NC leaders have publicly criticized the government’s performance, though both parties have agreed to resolve their differences.While Deuba himself may not be actively seeking to destabilize the government, Dahal’s statements have strengthened his bargaining power in key political appointments. Prime Minister Oli, once known for his uncompromising stance, now appears more flexible, offering crucial positions to the NC to maintain their support. UML leaders suspect that certain forces are working to isolate them ahead of the 2027 elections, potentially forming a grand electoral alliance against them. UML members also feel that the NC is increasingly dominating government affairs, creating unease within their ranks.

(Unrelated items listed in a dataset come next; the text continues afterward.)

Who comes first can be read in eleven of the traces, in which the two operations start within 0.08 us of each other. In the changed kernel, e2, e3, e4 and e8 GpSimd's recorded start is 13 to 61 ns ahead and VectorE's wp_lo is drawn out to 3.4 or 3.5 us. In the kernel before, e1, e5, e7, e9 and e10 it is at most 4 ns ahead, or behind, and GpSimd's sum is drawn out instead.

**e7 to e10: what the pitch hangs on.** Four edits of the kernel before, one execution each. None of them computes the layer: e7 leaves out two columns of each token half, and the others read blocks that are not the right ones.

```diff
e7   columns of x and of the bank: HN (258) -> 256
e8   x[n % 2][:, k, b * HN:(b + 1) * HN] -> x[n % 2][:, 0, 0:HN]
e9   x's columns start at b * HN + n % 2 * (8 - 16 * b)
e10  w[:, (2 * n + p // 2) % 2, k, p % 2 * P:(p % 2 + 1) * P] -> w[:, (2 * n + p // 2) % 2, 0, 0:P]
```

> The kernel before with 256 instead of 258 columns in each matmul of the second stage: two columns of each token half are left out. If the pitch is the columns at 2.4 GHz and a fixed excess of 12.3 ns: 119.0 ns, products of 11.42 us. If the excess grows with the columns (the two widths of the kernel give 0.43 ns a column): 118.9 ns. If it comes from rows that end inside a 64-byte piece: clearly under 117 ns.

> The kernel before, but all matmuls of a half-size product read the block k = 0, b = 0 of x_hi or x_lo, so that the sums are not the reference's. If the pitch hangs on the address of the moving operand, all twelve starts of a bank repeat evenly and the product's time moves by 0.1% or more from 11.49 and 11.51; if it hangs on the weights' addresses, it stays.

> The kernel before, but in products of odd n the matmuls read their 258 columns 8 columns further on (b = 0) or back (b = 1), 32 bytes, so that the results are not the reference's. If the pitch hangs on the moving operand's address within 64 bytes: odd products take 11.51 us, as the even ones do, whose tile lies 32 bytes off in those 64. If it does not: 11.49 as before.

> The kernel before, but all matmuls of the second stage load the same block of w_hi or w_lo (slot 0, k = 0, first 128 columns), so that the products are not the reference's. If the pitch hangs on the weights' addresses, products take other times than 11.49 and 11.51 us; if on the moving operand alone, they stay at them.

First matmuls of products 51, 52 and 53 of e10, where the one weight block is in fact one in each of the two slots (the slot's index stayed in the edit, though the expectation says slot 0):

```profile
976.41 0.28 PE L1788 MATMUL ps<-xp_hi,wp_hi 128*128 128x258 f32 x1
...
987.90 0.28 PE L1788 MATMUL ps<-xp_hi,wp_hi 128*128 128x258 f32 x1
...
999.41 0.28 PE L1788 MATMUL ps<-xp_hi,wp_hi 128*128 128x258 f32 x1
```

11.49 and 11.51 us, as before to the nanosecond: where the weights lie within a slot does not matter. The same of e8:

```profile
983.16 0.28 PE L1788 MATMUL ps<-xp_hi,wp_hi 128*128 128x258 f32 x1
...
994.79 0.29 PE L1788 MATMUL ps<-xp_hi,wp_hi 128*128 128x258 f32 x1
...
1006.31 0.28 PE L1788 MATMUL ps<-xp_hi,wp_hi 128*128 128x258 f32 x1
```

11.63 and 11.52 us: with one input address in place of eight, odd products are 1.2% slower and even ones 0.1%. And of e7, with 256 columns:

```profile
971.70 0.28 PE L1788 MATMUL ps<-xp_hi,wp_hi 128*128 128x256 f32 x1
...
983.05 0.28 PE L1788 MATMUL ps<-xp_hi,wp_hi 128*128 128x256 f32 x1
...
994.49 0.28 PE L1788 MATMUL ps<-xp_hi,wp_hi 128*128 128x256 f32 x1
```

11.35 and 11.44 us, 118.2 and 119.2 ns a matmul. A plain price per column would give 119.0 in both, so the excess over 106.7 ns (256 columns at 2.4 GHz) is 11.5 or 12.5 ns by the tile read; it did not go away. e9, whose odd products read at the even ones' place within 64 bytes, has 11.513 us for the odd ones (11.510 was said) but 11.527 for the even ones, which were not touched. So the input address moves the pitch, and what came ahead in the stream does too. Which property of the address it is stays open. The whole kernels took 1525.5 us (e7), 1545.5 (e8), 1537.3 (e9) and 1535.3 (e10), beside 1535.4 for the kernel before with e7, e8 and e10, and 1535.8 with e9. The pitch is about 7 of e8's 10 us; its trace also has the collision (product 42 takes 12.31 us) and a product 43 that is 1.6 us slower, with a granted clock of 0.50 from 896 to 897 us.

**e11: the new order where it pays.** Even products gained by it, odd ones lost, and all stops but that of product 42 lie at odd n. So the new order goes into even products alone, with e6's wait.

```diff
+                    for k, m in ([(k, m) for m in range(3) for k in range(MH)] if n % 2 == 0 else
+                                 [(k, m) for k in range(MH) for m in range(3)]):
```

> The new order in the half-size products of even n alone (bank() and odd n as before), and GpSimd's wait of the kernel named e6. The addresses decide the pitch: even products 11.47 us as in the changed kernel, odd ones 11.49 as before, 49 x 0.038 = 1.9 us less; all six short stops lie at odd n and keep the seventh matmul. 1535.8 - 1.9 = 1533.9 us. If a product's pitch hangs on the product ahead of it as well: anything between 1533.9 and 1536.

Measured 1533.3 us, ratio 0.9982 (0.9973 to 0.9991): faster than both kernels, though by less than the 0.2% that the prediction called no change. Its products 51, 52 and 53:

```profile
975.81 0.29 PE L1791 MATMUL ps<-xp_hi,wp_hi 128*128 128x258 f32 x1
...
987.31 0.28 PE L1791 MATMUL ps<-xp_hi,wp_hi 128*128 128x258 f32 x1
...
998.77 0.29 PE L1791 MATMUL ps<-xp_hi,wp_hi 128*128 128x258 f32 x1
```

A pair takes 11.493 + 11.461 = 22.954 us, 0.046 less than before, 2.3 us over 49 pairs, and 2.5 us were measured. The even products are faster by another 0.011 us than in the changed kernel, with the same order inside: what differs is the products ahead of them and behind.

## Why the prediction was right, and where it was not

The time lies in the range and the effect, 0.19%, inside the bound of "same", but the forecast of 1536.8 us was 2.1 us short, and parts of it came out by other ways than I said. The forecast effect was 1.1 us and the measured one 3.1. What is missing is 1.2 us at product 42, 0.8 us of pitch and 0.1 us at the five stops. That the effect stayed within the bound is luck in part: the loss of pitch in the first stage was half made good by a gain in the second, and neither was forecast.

Following the March 28 protests, pro-monarchy forces are attempting to regroup. Police recently arrested Durga Prasai, a key figure in the protests, in India’s Assam state, where he was hiding. Authorities are investigating his alleged involvement in arson, vandalism and violence during the demonstrations. The movement also appears fragmented, with Jagman Gurung’s group and the Rastriya Prajatantra Party (RPP) failing to coordinate unified protests. The RPP plans to launch mass demonstrations soon and is demanding the release of its leaders, Rabindra Mishra and Dhawal Shumsher Rana, though the government has refused negotiations.

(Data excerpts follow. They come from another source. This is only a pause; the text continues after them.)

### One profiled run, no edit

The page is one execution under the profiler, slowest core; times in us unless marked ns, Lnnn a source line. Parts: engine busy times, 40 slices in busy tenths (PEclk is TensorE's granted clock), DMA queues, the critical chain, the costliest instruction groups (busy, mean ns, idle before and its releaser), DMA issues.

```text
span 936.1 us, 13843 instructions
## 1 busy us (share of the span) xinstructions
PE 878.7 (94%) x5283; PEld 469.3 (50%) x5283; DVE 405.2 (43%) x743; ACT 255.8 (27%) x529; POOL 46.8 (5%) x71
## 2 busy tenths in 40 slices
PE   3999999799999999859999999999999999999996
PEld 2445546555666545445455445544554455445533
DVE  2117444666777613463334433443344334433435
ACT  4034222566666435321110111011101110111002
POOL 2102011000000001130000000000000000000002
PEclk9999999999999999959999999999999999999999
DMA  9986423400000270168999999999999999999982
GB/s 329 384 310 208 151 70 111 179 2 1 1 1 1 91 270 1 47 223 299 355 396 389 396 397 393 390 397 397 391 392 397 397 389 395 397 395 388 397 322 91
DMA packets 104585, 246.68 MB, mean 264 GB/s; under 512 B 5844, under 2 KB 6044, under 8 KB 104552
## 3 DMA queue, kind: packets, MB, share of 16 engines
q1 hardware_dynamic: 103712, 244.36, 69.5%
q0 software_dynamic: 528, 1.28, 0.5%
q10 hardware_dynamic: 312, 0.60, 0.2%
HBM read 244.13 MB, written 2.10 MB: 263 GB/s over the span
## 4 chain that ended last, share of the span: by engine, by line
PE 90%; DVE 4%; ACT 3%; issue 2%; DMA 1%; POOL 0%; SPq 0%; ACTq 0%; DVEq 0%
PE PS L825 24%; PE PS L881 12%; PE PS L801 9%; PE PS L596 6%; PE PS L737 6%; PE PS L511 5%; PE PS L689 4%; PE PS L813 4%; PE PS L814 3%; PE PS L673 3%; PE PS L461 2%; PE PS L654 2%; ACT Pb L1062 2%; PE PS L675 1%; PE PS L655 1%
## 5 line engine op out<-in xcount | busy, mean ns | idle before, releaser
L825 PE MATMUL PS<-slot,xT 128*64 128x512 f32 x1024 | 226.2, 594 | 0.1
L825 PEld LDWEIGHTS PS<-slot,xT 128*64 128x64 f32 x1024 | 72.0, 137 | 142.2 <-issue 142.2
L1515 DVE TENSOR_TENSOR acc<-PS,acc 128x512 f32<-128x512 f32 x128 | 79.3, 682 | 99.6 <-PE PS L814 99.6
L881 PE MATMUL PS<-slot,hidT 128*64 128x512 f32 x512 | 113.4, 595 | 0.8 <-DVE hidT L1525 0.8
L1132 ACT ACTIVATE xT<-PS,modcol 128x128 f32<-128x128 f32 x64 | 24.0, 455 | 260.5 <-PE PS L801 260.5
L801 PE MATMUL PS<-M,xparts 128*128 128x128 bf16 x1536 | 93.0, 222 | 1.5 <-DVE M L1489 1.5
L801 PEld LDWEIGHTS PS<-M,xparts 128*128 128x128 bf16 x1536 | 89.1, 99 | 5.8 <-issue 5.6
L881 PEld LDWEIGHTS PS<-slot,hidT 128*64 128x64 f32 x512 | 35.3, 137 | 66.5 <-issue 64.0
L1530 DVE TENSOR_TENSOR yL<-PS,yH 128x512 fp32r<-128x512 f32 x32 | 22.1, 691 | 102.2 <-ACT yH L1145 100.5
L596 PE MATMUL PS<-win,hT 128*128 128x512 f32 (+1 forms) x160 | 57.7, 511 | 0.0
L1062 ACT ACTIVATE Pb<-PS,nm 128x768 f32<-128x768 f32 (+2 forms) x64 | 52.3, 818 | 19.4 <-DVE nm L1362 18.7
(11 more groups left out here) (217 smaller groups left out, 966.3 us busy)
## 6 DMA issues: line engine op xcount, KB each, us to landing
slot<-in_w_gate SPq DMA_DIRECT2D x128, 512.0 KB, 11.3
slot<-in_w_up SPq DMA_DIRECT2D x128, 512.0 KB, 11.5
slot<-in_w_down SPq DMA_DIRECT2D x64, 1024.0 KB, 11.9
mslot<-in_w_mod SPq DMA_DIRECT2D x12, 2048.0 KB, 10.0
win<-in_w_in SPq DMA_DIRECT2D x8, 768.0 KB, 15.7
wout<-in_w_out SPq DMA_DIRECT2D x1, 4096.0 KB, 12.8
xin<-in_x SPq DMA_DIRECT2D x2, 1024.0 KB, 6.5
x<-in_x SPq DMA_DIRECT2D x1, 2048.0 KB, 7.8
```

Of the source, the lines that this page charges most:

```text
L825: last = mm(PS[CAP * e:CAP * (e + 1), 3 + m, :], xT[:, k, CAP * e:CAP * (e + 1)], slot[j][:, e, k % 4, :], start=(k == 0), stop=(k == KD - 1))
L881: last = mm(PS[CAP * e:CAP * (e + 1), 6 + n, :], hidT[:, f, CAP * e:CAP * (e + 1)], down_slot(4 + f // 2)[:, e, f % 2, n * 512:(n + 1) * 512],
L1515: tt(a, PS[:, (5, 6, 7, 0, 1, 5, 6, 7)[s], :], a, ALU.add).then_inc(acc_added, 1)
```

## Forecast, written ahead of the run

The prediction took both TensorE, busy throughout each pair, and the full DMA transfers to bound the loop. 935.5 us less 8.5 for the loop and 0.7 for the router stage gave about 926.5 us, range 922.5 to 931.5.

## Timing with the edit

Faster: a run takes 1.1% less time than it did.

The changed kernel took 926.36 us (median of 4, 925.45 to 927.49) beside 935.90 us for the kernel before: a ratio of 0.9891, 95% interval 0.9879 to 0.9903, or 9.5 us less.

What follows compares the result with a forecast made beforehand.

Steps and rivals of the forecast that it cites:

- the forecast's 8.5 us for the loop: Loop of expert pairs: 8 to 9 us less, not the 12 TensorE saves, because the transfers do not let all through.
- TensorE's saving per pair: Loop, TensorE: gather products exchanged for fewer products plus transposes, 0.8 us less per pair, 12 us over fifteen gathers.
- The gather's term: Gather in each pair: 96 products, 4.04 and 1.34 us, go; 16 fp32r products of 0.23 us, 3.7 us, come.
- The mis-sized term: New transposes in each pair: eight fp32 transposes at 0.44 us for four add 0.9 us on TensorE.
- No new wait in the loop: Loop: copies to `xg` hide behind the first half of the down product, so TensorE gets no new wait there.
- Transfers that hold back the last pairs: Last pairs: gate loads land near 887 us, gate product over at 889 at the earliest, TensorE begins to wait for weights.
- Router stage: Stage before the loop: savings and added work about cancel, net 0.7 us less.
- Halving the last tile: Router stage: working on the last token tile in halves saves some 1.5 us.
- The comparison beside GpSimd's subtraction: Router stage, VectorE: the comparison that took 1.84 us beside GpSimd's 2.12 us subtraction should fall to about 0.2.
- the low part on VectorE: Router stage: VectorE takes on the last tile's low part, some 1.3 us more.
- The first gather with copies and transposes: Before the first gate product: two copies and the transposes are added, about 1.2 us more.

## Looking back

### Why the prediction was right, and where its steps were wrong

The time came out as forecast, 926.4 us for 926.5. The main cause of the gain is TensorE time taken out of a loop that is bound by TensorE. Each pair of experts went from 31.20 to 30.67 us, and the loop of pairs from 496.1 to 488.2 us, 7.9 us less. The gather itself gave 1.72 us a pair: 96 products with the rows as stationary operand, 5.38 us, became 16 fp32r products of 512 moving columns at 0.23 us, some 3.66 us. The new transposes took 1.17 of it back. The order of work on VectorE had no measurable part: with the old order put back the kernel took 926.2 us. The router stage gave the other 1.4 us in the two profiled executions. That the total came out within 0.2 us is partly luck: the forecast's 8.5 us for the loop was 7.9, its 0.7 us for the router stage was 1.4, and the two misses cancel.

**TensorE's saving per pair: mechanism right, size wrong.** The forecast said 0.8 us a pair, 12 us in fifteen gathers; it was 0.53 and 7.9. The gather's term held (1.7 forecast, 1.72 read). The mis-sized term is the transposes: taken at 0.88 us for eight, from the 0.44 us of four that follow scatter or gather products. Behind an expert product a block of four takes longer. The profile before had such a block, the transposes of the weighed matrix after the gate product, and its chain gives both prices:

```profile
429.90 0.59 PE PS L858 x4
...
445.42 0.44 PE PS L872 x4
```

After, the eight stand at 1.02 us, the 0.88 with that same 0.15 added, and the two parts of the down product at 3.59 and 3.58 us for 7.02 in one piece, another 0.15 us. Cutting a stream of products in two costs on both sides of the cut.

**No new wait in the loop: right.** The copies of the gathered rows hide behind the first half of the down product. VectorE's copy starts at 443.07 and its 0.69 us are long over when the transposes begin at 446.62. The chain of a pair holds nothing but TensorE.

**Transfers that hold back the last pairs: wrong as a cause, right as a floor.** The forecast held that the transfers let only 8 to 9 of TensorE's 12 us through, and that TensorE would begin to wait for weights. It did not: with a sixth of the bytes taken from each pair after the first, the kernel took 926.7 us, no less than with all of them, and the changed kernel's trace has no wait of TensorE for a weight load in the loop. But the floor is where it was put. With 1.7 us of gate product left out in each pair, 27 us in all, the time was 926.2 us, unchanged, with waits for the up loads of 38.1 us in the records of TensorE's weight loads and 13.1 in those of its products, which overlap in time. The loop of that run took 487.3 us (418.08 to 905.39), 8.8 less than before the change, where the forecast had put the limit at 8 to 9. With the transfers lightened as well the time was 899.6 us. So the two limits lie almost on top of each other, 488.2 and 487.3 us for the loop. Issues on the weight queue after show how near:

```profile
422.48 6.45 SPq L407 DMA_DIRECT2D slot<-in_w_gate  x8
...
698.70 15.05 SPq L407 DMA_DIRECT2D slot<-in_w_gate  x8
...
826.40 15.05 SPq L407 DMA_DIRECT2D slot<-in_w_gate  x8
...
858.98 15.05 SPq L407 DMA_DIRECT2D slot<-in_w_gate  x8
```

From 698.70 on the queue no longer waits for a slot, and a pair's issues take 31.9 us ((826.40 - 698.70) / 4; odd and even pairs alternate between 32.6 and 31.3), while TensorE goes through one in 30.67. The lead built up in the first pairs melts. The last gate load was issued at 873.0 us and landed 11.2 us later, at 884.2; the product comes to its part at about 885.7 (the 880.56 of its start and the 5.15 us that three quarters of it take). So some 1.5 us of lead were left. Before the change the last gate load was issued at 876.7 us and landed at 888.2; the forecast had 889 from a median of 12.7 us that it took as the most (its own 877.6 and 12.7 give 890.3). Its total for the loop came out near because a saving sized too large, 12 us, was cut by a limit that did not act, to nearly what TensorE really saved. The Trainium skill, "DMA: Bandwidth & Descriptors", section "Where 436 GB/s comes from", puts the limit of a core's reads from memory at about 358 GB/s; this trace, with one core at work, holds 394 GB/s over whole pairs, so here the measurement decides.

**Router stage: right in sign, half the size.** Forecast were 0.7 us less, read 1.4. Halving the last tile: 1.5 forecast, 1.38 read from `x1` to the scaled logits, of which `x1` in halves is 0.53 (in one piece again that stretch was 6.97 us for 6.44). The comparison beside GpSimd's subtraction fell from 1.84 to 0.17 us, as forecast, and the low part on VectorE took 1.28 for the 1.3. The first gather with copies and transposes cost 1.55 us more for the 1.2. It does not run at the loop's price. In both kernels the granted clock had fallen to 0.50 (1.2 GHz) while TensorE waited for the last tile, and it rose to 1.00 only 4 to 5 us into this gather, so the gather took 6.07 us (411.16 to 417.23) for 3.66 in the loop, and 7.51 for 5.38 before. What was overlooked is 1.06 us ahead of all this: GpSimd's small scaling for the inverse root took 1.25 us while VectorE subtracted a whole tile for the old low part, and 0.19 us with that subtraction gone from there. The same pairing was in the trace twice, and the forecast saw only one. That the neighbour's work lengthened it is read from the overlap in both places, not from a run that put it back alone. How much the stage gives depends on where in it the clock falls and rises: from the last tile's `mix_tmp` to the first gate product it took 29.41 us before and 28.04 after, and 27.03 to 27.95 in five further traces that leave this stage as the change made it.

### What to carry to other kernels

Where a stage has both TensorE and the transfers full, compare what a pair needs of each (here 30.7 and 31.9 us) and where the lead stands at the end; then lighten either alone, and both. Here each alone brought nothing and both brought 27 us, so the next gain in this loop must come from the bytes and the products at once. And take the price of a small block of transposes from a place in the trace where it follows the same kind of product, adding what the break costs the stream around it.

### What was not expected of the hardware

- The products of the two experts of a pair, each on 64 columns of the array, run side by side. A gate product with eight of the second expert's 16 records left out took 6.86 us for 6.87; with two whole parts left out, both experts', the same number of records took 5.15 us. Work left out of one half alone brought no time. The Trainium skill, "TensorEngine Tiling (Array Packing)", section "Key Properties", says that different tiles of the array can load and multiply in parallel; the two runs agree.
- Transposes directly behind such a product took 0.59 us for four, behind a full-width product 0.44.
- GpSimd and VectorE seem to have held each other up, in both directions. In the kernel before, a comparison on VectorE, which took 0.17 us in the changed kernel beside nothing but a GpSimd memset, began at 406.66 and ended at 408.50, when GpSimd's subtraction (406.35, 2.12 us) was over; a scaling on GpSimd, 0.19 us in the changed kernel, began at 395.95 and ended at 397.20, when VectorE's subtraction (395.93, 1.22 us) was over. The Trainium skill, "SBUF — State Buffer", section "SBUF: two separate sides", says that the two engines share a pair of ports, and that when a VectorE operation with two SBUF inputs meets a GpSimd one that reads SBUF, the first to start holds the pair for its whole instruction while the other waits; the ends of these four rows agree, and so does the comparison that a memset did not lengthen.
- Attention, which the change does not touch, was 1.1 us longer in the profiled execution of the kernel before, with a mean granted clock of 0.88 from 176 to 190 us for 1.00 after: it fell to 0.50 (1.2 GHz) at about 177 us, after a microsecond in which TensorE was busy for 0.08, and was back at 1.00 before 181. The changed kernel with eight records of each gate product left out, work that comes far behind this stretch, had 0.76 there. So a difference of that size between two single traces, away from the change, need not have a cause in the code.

In his New Year message, the former king expressed regret over last month’s violence but framed the protests as a sign of growing public awareness about Nepal’s future. Despite skepticism about his commitment to democracy, he reiterated his support for a multi-party system and constitutional monarchy, signaling a tacit approval of the pro-monarchy movement.
Meanwhile, teachers continue to protest, demanding government action on their grievances. Despite ongoing talks, resolution seems not so close, prompting the government to prepare for a House session to pass the Education Bill.
The High-Level Economic Reform Advisory Commission, led by former Finance Secretary Rameshore Khanal, has identified declining consumption and investment as major obstacles to economic growth.
The commission recommends immediate policy measures to stimulate demand, alongside structural reforms to reduce production costs and improve competitiveness. Key issues include sluggish credit growth, stalled real estate transactions, funds trapped in cooperatives, delayed government payments, and a crisis in the construction sector. The report also highlights how pandemic-era monetary policies, inadequate fiscal stimulus and import restrictions have exacerbated economic stagnation over the past two years.
In yet another development, former President Bidya Devi Bhandari has hinted at her entry into UML politics, suggesting that due to health reasons, Prime Minister Oli may gradually hand over party leadership to her. Meanwhile, former Vice-President Nanda Kishor Pun has joined the Maoist Center. At the same time, the Rastriya Swatantra Party (RSP), the fourth largest party in the parliament, continues to face a crisis disproportionate with its size after Chairperson Rabi Lamichhane’s re-arrest, casting uncertainty over its upcoming general convention. With Lamichhane detained, internal divisions among top leaders have weakened the party’s functionality, though efforts to strengthen grassroots organization continue.